◆ Description of the task:
Please return every line of the records that contains the word "exactly".

-*-

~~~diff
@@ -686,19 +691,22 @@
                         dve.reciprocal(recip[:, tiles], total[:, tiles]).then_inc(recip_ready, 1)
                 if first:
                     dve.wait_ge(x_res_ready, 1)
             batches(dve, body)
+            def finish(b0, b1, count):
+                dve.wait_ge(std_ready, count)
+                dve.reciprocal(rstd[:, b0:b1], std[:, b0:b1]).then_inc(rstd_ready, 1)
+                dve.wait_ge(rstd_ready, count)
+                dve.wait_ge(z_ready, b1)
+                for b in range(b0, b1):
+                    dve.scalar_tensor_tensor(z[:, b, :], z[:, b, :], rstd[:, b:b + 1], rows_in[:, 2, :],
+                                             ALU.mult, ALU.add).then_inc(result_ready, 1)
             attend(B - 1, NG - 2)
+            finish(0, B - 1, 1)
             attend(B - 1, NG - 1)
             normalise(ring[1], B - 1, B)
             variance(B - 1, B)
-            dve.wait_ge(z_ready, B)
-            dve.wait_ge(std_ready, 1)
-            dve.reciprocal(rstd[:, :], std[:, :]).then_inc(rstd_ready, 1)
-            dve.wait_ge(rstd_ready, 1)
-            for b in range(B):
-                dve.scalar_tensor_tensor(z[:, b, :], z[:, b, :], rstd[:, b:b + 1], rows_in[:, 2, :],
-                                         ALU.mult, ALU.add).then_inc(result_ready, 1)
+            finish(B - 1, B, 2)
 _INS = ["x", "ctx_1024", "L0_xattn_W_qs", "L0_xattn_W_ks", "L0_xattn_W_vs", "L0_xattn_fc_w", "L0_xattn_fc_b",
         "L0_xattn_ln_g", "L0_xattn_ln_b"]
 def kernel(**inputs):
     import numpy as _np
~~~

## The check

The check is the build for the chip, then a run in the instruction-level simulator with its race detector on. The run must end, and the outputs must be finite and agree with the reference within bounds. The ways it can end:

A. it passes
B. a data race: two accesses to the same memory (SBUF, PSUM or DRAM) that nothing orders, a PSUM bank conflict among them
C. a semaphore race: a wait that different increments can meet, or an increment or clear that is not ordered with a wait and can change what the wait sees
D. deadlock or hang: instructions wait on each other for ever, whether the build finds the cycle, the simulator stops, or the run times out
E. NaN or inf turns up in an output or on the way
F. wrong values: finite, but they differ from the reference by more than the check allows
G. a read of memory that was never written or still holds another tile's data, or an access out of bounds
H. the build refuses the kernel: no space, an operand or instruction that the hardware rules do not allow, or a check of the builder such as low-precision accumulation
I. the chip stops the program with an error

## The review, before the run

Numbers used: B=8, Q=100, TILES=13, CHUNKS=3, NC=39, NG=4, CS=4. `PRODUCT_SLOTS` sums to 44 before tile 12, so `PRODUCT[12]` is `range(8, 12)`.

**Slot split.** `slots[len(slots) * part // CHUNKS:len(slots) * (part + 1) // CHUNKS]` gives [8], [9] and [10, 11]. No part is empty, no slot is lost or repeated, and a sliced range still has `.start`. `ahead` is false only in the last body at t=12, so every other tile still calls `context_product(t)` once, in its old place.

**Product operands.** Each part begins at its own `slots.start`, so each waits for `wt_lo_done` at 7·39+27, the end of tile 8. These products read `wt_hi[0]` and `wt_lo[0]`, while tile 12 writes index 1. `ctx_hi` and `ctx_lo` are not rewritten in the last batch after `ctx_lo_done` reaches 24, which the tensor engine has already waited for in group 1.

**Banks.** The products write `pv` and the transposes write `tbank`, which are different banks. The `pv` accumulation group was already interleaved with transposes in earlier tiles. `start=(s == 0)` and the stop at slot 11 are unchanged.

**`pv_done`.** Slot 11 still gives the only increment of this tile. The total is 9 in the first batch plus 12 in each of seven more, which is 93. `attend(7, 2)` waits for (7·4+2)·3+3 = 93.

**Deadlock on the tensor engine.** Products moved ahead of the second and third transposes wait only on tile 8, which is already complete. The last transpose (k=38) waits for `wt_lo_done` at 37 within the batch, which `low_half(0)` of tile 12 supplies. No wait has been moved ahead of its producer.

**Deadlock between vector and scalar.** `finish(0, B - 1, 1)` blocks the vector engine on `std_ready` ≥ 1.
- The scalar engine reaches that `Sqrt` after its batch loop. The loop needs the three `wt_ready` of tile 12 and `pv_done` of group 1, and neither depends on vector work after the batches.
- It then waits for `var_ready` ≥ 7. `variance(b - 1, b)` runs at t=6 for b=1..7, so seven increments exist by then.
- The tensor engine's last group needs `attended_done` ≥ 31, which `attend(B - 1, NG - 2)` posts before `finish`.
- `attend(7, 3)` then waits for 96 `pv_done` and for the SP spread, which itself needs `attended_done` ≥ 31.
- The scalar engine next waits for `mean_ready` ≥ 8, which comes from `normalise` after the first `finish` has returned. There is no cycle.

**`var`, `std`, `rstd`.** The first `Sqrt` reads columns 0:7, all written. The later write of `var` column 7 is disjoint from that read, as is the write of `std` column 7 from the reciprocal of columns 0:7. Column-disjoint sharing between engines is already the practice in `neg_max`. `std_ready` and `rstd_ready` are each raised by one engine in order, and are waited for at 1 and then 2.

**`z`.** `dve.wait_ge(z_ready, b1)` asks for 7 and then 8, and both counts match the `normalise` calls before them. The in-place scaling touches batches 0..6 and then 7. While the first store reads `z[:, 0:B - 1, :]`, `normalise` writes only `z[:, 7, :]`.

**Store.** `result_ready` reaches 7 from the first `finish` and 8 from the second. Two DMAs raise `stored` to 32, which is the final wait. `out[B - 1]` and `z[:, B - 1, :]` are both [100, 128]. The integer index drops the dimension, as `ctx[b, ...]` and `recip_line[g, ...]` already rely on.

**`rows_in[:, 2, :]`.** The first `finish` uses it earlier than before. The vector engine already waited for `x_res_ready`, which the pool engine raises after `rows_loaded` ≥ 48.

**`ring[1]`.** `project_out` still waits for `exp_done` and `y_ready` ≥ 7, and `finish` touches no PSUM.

-*-

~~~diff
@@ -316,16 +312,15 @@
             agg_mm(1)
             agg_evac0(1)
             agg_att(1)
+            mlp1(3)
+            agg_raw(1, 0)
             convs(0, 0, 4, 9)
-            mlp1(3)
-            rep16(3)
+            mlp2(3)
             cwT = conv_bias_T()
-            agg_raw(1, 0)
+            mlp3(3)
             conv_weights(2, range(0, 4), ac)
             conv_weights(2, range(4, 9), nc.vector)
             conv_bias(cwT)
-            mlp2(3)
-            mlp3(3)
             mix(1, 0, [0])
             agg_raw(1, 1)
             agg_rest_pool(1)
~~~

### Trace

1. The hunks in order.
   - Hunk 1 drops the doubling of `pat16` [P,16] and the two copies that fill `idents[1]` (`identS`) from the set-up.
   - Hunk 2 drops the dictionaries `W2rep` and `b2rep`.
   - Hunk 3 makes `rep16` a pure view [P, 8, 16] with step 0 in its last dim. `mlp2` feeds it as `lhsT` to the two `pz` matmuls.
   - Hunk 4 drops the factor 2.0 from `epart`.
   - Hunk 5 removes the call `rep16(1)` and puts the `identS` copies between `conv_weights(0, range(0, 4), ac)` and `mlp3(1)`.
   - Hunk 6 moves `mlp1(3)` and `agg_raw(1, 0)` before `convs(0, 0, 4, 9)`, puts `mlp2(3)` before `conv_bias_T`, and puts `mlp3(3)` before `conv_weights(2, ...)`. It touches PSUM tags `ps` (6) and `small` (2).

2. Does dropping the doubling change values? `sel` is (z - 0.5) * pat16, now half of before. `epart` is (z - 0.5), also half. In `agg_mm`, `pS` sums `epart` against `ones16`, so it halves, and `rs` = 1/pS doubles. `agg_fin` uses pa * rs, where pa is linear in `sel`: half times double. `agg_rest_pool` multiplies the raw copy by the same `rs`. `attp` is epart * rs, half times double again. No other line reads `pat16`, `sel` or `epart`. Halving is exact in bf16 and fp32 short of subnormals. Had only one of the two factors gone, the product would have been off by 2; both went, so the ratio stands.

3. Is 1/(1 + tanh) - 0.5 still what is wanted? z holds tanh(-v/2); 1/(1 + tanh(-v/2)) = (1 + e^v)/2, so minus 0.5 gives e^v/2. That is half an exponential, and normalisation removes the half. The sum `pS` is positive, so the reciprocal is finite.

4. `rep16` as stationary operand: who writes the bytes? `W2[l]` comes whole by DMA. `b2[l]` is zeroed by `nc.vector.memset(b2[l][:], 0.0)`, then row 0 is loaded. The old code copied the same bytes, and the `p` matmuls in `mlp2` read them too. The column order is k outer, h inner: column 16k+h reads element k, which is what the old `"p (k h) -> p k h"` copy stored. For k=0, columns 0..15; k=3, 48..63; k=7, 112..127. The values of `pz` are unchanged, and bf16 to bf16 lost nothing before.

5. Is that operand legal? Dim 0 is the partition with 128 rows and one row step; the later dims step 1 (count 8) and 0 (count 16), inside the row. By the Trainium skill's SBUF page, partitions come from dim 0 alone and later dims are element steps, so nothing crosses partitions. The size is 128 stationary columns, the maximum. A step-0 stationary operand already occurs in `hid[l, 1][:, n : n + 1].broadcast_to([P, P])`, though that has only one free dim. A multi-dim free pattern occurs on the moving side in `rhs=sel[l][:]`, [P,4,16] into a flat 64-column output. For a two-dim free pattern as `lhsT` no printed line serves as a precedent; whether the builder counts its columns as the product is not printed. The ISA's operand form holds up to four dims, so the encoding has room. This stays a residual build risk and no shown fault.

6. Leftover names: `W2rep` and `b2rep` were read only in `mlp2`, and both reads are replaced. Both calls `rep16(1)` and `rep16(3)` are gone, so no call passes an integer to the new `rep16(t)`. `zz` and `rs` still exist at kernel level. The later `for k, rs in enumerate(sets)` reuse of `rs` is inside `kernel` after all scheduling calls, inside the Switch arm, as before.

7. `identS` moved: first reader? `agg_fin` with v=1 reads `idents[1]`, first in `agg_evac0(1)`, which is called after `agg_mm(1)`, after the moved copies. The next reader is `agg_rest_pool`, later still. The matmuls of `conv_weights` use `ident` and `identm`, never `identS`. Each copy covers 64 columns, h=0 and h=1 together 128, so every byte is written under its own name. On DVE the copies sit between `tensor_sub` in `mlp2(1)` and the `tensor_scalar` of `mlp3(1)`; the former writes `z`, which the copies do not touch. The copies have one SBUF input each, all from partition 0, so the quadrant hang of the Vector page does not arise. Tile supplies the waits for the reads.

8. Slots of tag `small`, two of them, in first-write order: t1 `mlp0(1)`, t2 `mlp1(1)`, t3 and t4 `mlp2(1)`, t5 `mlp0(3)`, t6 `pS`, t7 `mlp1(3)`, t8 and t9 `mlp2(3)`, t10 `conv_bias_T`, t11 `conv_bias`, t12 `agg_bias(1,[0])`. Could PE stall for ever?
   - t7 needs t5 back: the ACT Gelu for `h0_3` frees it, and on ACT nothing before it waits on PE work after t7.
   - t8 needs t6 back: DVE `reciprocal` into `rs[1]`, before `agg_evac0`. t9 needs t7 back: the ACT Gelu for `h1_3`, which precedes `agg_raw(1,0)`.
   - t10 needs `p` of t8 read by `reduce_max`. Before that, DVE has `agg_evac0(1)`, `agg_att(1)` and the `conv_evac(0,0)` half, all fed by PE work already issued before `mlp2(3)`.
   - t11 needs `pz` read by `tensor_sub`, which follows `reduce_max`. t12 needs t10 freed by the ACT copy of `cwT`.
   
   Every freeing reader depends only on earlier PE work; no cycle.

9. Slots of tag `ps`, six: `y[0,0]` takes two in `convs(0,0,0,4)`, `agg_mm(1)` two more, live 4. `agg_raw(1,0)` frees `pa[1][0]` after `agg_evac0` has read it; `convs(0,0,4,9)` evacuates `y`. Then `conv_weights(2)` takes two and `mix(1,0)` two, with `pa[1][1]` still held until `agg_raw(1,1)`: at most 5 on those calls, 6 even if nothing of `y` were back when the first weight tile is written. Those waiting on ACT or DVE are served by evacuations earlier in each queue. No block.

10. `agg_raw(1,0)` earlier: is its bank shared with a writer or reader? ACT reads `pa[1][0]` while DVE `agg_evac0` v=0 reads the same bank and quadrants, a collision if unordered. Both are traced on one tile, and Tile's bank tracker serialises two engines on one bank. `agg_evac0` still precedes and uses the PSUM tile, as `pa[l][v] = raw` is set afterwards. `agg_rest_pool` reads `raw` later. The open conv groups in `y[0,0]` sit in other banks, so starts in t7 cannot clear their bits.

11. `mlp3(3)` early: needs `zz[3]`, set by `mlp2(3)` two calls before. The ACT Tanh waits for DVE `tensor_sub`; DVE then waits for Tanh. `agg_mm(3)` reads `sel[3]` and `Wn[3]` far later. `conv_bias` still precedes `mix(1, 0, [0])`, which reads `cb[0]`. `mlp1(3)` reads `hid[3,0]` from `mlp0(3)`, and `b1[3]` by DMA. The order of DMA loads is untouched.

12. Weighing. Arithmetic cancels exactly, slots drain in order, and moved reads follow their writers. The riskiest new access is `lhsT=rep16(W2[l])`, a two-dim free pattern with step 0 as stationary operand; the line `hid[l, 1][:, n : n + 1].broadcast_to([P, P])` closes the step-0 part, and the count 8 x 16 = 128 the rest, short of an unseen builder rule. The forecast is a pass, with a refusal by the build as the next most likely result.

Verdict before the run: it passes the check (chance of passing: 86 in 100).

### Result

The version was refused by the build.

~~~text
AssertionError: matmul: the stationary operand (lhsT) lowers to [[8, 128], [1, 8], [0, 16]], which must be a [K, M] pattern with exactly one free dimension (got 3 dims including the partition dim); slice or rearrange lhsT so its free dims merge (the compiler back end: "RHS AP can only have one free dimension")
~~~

-*-

◆ Exercise answer:
12. Weighing. Arithmetic cancels exactly, slots drain in order, and moved reads follow their writers. The riskiest new access is `lhsT=rep16(W2[l])`, a two-dim free pattern with step 0 as stationary operand; the line `hid[l, 1][:, n : n + 1].broadcast_to([P, P])` closes the step-0 part, and the count 8 x 16 = 128 the rest, short of an unseen builder rule. The forecast is a pass, with a refusal by the build as the next most likely result.
AssertionError: matmul: the stationary operand (lhsT) lowers to [[8, 128], [1, 8], [0, 16]], which must be a [K, M] pattern with exactly one free dimension (got 3 dims including the partition dim); slice or rearrange lhsT so its free dims merge (the compiler back end: "RHS AP can only have one free dimension")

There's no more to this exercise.